L’artiste défie le moraliste, une parodie de Platon
Poète maudit, auteur de célèbres contes fantastiques et policiers, critique littéraire implacable, très apprécié en France depuis les traductions de Baudelaire et de Mallarmé mais écrivain mal-aimé dans son pays natal, l’Amérique puritaine, où il déplaît pour sa vie dissolue (ivresses, mariage avec une cousine de 13 ans, dettes de jeu, mort d’éthylisme dans le caniveau de Baltimore), sa critique de la démocratie américaine et son esthétique aux antipodes de la pensée positive. Fasciné par la folie, le crime et le mal sous toutes ses formes, il appartient à un genre littéraire équivoque, le romantisme noir, et met en scène des monstres pervers aux passions sombres et destructrices dans des atmosphères lugubres et angoissantes.
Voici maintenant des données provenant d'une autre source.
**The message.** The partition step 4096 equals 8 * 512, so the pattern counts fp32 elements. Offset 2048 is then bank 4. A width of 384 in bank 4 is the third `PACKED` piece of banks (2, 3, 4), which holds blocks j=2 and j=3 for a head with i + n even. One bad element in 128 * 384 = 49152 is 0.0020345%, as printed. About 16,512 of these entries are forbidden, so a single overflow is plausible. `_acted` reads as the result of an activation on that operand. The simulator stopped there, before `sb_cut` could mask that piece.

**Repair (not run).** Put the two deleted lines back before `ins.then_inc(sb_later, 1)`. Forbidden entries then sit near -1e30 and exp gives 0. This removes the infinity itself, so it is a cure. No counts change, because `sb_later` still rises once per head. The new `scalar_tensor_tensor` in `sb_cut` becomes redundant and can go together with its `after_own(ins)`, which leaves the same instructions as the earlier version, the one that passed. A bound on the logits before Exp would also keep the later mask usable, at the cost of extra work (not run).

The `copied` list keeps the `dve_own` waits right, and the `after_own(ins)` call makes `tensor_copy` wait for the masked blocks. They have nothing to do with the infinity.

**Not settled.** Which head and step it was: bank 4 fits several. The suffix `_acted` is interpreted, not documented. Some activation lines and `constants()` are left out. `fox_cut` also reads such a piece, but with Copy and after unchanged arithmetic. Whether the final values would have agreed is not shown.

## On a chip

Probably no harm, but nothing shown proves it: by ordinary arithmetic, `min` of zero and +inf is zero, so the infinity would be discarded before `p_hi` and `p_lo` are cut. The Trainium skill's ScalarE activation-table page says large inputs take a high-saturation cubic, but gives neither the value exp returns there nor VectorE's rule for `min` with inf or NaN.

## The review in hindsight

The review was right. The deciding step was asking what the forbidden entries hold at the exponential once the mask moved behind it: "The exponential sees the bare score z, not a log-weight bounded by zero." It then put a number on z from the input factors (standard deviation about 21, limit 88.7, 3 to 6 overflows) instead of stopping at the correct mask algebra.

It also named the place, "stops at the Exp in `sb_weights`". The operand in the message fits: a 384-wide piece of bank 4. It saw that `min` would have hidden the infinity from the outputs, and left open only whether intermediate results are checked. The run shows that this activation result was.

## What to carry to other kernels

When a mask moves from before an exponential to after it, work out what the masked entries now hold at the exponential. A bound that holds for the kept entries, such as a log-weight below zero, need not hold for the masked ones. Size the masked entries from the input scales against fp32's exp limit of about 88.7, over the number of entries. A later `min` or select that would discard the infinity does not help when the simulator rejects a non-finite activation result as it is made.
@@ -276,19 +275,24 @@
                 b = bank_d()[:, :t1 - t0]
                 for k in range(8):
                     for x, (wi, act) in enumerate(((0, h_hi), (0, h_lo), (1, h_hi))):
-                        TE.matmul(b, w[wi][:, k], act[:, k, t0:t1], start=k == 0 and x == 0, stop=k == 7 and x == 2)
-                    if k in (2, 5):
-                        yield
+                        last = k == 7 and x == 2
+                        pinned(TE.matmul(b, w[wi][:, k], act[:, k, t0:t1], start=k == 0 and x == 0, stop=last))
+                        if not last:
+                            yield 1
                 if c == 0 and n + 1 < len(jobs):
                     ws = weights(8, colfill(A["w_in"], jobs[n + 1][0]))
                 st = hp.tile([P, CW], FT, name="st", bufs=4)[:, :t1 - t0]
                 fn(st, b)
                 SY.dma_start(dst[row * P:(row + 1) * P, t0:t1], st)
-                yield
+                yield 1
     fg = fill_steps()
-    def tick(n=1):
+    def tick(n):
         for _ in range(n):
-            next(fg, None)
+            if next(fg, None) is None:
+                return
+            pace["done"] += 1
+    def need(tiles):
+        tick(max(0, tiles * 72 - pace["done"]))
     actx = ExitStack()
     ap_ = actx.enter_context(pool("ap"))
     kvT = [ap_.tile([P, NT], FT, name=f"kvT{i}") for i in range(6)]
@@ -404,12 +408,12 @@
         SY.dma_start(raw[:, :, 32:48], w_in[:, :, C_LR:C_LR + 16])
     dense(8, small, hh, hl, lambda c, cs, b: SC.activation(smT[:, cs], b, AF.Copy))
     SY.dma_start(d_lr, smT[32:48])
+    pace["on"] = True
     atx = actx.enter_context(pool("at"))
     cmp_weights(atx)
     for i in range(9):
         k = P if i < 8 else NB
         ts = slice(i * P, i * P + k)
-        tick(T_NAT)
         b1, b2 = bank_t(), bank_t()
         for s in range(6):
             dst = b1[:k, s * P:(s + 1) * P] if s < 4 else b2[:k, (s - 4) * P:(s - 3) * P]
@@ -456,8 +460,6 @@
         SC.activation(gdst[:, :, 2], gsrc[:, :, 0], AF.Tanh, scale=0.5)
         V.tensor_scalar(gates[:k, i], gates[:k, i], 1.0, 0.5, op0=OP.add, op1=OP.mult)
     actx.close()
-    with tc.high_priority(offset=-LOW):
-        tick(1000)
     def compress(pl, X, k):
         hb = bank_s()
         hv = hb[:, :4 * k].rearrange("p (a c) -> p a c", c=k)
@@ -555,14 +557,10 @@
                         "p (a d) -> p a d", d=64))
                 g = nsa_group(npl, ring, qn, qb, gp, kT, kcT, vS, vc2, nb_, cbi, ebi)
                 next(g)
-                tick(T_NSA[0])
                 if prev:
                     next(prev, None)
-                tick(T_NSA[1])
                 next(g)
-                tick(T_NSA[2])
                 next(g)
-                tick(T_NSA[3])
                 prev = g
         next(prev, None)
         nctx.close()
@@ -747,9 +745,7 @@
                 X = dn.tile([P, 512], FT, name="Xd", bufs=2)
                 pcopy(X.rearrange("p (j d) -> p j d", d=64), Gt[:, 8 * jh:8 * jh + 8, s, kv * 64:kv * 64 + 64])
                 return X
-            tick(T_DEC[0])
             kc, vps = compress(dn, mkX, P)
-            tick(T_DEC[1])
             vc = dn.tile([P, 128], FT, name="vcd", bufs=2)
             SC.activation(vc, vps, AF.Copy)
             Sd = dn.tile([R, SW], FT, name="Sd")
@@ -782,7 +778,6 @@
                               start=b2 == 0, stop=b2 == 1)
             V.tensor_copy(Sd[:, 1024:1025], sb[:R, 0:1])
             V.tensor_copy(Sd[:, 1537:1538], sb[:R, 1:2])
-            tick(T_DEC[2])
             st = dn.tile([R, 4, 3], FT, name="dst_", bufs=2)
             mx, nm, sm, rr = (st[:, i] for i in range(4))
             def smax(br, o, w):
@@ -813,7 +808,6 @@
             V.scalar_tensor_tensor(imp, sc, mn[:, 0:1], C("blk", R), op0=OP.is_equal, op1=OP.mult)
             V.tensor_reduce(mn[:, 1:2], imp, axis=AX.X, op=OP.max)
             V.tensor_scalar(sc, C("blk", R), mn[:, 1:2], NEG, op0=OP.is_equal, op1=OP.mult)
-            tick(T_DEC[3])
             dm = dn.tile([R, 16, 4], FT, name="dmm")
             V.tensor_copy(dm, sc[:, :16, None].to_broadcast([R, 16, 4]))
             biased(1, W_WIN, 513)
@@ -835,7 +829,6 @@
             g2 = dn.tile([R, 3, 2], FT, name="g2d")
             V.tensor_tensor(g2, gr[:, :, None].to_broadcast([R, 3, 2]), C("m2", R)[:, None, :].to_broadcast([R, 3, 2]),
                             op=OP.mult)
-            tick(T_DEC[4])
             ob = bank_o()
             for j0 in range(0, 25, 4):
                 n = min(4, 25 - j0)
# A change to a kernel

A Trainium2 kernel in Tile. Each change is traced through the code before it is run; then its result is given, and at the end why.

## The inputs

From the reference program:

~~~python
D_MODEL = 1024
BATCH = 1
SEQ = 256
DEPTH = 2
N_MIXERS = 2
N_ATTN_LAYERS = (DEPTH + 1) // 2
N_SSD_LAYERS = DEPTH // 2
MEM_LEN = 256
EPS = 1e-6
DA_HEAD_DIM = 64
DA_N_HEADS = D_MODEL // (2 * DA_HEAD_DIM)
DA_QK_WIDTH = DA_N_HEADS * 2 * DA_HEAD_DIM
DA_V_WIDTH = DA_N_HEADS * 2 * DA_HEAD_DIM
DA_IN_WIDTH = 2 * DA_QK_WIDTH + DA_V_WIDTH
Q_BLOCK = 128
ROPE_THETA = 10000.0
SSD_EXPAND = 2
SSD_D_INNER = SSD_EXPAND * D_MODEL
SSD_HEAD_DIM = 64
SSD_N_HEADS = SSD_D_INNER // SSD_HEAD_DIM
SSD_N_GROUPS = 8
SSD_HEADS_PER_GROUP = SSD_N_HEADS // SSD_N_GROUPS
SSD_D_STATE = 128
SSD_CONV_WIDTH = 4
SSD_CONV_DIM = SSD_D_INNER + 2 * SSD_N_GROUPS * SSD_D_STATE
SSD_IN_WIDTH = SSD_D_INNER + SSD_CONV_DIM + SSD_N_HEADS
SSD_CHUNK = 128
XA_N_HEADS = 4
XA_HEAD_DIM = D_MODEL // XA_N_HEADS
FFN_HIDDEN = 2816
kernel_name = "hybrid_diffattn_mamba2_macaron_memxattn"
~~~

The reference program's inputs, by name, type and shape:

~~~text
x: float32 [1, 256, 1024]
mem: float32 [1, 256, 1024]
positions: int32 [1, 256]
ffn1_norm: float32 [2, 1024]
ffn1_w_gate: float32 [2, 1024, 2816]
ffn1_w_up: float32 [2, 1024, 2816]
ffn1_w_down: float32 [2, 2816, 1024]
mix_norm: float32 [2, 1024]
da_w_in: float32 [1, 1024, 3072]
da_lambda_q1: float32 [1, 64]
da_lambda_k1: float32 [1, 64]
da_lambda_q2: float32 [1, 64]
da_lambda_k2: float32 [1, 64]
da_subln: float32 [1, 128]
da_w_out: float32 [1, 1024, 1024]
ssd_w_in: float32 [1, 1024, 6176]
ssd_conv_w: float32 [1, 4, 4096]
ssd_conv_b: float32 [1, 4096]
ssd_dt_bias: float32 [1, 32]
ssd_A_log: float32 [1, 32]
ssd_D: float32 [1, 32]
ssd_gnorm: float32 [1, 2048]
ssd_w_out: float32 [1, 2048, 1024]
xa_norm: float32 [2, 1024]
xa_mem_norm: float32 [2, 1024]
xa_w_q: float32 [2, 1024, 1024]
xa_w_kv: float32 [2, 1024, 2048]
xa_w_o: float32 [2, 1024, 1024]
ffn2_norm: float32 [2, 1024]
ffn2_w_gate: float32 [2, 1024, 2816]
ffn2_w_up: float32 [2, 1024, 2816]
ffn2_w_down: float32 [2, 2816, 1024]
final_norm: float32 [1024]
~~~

Le Cœur révélateur, publié en 1843, illustre bien la formule de Mallarmé : « Poe, c’est le cas littéraire absolu » : entre maîtrise artistique et folie, jeux ambigus du réel et de l’imaginaire, polysémie et ironie, symbolisme subtil, l’histoire du cœur révélateur voile et dévoile. Défenseur de l’art pour l’art dans ses Principes Poétiques, Poe réfute le didactisme de convention et, avant Nietzsche, réhabilite le poète chassé de la cité par Platon.